- What you need to do: Among the lines below, tally those holding the string "enumerate" and give the total only.

- Entries provided:
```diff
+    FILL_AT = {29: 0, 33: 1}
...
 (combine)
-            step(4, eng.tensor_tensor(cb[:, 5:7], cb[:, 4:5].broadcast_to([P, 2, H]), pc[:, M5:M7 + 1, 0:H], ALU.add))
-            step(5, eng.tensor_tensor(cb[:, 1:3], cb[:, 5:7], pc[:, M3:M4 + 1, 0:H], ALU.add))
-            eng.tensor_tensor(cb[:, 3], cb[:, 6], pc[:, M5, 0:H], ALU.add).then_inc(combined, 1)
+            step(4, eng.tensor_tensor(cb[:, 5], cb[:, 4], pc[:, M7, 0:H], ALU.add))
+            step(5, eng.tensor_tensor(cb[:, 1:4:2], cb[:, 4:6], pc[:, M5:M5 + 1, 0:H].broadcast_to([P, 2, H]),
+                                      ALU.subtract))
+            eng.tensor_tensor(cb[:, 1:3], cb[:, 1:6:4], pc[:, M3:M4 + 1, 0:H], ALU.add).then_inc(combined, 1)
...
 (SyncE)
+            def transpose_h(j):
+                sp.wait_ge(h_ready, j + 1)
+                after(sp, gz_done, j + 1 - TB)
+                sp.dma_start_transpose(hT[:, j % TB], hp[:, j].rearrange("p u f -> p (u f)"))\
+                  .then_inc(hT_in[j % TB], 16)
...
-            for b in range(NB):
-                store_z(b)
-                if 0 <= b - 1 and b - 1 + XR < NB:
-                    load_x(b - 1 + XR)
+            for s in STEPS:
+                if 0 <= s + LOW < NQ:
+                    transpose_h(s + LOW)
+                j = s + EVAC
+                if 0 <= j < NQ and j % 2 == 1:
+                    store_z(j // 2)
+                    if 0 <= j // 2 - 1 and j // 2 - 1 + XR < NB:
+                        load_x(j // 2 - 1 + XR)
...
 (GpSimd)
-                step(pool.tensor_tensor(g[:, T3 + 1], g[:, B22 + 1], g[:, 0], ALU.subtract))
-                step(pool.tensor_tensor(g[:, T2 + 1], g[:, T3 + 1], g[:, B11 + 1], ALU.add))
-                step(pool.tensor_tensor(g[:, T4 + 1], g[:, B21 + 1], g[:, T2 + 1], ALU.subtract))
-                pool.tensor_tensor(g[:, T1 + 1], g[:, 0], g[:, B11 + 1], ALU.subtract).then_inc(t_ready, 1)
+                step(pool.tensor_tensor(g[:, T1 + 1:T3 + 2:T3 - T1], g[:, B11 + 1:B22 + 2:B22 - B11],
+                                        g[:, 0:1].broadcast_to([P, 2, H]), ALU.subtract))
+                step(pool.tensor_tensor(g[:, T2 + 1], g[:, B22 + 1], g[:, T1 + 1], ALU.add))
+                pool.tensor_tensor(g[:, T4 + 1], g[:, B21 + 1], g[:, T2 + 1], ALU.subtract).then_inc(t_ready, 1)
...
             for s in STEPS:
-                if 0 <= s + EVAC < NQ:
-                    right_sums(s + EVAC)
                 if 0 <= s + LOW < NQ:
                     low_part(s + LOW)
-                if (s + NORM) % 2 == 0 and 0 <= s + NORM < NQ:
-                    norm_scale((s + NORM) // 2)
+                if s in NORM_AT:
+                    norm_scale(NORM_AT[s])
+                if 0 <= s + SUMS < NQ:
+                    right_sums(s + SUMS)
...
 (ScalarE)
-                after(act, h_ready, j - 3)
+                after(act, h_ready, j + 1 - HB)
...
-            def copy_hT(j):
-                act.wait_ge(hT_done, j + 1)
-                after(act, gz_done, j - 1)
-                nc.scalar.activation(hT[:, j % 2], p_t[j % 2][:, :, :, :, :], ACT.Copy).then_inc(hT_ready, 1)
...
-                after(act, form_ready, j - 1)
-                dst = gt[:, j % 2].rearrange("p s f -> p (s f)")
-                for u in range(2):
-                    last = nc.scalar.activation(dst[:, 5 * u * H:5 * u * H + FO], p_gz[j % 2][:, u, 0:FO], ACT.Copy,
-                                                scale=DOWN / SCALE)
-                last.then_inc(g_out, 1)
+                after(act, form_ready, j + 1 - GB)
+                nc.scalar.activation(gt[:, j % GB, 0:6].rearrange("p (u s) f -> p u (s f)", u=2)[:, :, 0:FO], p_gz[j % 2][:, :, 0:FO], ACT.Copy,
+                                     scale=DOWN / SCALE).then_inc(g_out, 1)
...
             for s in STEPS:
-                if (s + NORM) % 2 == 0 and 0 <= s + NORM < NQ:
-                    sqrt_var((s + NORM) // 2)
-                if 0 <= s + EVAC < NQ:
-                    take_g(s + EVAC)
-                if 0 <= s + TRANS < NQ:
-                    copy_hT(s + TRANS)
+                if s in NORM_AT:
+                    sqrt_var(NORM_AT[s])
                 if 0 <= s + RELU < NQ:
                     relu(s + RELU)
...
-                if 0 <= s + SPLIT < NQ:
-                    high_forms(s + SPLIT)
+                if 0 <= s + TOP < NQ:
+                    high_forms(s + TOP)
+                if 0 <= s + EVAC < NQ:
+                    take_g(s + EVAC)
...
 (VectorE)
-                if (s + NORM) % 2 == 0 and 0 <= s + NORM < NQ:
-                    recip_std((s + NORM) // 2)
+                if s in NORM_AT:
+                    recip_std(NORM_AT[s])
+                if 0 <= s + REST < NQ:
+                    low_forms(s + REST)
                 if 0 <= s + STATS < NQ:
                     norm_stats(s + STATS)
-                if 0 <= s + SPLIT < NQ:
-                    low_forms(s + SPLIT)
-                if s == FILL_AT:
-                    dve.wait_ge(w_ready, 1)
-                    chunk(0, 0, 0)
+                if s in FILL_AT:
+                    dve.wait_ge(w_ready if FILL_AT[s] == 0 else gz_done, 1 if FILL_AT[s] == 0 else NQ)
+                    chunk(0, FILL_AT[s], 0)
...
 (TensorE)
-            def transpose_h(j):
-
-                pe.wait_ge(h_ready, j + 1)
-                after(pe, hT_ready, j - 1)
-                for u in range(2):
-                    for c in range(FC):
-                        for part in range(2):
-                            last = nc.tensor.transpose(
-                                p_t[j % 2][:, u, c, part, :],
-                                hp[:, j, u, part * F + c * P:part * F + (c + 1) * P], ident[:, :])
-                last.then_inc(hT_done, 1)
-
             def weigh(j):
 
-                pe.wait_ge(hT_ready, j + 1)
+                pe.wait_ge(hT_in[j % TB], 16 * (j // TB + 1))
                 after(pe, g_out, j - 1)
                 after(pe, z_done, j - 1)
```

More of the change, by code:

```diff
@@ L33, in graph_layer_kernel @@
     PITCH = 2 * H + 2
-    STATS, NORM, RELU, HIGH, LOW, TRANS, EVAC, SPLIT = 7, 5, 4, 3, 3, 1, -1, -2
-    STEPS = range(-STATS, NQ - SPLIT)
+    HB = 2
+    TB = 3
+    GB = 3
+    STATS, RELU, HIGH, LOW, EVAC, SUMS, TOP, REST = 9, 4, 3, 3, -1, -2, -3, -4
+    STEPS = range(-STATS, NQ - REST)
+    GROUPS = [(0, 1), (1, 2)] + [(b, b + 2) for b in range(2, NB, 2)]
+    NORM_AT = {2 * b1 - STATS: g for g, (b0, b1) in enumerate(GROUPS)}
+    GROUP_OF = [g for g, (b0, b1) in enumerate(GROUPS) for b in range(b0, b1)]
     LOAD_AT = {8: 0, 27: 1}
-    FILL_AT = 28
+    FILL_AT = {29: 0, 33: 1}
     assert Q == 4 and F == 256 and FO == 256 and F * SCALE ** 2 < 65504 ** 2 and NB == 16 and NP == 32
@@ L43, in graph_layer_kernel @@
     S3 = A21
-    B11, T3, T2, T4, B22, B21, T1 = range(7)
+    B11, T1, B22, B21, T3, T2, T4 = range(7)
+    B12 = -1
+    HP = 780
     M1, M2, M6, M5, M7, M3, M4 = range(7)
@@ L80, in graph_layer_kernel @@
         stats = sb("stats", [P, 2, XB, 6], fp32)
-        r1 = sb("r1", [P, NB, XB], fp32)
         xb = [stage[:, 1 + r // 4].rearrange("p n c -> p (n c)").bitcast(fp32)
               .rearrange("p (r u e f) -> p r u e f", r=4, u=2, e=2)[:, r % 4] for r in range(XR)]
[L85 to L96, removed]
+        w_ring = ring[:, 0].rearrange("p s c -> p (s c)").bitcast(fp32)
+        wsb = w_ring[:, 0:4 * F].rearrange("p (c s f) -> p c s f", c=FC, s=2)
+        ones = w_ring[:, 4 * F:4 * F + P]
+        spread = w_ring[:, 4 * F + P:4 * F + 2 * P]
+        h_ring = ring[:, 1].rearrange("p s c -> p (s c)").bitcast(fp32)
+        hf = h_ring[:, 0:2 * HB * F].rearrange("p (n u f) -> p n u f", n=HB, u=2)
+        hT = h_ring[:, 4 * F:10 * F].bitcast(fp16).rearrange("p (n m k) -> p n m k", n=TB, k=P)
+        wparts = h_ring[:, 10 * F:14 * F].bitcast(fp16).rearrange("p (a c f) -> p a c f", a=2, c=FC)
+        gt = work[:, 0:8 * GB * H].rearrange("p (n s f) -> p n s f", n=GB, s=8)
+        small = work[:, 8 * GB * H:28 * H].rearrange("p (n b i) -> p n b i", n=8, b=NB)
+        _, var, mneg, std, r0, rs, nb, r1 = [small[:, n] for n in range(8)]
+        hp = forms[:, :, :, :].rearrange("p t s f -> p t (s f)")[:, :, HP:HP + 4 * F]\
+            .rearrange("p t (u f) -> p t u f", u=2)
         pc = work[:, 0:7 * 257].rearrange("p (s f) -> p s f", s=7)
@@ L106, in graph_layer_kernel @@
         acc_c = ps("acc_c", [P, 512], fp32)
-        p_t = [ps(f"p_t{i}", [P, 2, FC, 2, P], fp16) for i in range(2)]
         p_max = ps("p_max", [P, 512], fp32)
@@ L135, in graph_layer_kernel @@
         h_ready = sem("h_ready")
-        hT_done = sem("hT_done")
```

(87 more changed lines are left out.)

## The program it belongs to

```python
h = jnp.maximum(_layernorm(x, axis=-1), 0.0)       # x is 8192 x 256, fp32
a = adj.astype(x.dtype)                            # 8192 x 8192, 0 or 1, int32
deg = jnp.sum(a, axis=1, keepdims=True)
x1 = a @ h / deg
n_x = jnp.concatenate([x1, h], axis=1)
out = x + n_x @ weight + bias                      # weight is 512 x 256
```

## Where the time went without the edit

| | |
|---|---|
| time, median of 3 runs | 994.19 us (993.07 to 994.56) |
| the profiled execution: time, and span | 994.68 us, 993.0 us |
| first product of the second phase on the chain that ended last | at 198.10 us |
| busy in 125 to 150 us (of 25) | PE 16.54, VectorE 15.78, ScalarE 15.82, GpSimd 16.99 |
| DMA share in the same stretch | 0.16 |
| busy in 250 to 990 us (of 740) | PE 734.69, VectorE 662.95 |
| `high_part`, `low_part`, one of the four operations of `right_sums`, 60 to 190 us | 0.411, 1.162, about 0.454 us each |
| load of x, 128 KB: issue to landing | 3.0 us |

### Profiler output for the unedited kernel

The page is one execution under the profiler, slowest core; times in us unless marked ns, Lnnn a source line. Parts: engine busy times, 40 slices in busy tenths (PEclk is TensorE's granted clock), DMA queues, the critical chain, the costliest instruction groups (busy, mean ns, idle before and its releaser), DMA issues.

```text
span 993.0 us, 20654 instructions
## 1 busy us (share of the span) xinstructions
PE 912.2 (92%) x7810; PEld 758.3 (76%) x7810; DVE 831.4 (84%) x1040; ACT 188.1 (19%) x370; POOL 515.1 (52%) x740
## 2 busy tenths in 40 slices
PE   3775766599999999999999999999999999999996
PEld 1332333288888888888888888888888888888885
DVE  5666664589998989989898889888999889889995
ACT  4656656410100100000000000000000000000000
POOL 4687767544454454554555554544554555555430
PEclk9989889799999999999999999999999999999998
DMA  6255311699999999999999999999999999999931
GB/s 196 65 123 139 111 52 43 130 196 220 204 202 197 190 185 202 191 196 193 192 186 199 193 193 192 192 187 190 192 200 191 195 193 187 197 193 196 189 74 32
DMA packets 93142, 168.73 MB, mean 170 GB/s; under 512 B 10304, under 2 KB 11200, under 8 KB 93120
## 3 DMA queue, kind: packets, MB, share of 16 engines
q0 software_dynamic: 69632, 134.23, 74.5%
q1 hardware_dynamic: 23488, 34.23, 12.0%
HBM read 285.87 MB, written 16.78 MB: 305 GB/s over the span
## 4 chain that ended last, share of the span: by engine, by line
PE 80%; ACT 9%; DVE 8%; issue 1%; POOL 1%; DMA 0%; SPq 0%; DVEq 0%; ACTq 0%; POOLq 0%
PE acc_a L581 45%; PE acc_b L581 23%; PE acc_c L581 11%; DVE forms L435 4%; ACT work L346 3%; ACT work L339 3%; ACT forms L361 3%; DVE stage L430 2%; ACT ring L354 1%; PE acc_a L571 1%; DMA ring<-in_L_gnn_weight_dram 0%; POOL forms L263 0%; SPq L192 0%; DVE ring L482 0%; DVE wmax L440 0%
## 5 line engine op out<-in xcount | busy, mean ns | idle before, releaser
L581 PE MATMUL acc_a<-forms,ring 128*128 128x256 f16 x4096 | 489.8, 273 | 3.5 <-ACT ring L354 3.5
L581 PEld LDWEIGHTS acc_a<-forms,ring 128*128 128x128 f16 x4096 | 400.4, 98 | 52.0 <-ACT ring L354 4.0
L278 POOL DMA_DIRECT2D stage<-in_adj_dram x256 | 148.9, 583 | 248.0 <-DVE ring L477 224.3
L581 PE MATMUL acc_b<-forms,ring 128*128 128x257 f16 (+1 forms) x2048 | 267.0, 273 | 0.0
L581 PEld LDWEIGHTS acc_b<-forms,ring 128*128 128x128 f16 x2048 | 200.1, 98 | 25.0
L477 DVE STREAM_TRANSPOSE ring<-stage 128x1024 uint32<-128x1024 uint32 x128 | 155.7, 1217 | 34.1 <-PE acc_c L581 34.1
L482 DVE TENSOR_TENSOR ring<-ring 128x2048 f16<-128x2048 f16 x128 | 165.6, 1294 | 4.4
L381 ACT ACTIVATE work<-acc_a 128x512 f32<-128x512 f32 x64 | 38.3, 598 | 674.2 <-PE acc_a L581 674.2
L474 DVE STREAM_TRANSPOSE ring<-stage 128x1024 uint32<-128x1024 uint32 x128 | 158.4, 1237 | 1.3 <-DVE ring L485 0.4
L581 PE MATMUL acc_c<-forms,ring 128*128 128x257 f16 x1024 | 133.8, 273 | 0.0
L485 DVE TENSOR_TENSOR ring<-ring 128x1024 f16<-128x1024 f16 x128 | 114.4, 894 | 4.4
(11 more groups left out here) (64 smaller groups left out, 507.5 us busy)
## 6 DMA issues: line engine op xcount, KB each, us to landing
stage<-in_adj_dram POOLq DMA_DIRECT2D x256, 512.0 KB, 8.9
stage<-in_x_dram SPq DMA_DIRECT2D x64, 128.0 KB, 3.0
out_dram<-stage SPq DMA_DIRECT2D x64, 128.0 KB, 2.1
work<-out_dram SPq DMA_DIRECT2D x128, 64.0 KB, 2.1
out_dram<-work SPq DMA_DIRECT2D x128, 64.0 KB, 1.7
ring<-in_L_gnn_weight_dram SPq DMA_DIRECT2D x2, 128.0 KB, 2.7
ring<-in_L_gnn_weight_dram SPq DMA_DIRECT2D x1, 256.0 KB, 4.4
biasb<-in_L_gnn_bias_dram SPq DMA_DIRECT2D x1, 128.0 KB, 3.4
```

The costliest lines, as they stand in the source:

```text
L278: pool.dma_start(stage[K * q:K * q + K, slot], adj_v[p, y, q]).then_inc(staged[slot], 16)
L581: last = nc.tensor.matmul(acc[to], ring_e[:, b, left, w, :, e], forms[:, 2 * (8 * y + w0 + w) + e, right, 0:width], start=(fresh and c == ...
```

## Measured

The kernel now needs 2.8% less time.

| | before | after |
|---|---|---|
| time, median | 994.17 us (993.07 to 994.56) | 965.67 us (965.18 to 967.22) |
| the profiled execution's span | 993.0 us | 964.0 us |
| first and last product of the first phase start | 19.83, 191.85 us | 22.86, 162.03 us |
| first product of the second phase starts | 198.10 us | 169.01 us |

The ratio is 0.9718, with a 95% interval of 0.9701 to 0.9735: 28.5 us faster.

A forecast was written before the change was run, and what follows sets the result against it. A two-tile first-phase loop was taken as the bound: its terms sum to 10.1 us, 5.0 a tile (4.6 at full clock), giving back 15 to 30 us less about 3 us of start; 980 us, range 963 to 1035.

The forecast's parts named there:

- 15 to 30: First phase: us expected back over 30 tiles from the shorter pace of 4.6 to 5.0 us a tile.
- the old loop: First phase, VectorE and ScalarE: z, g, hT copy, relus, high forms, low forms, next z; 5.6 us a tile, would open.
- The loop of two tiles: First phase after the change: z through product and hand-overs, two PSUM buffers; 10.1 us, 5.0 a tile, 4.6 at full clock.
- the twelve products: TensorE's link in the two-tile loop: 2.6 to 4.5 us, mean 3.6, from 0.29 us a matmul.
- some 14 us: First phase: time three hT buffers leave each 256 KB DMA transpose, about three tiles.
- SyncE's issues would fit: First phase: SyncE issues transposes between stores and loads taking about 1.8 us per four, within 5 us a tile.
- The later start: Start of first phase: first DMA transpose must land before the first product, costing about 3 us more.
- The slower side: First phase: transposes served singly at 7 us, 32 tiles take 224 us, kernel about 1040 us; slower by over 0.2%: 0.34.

- Solution for this exercise: 2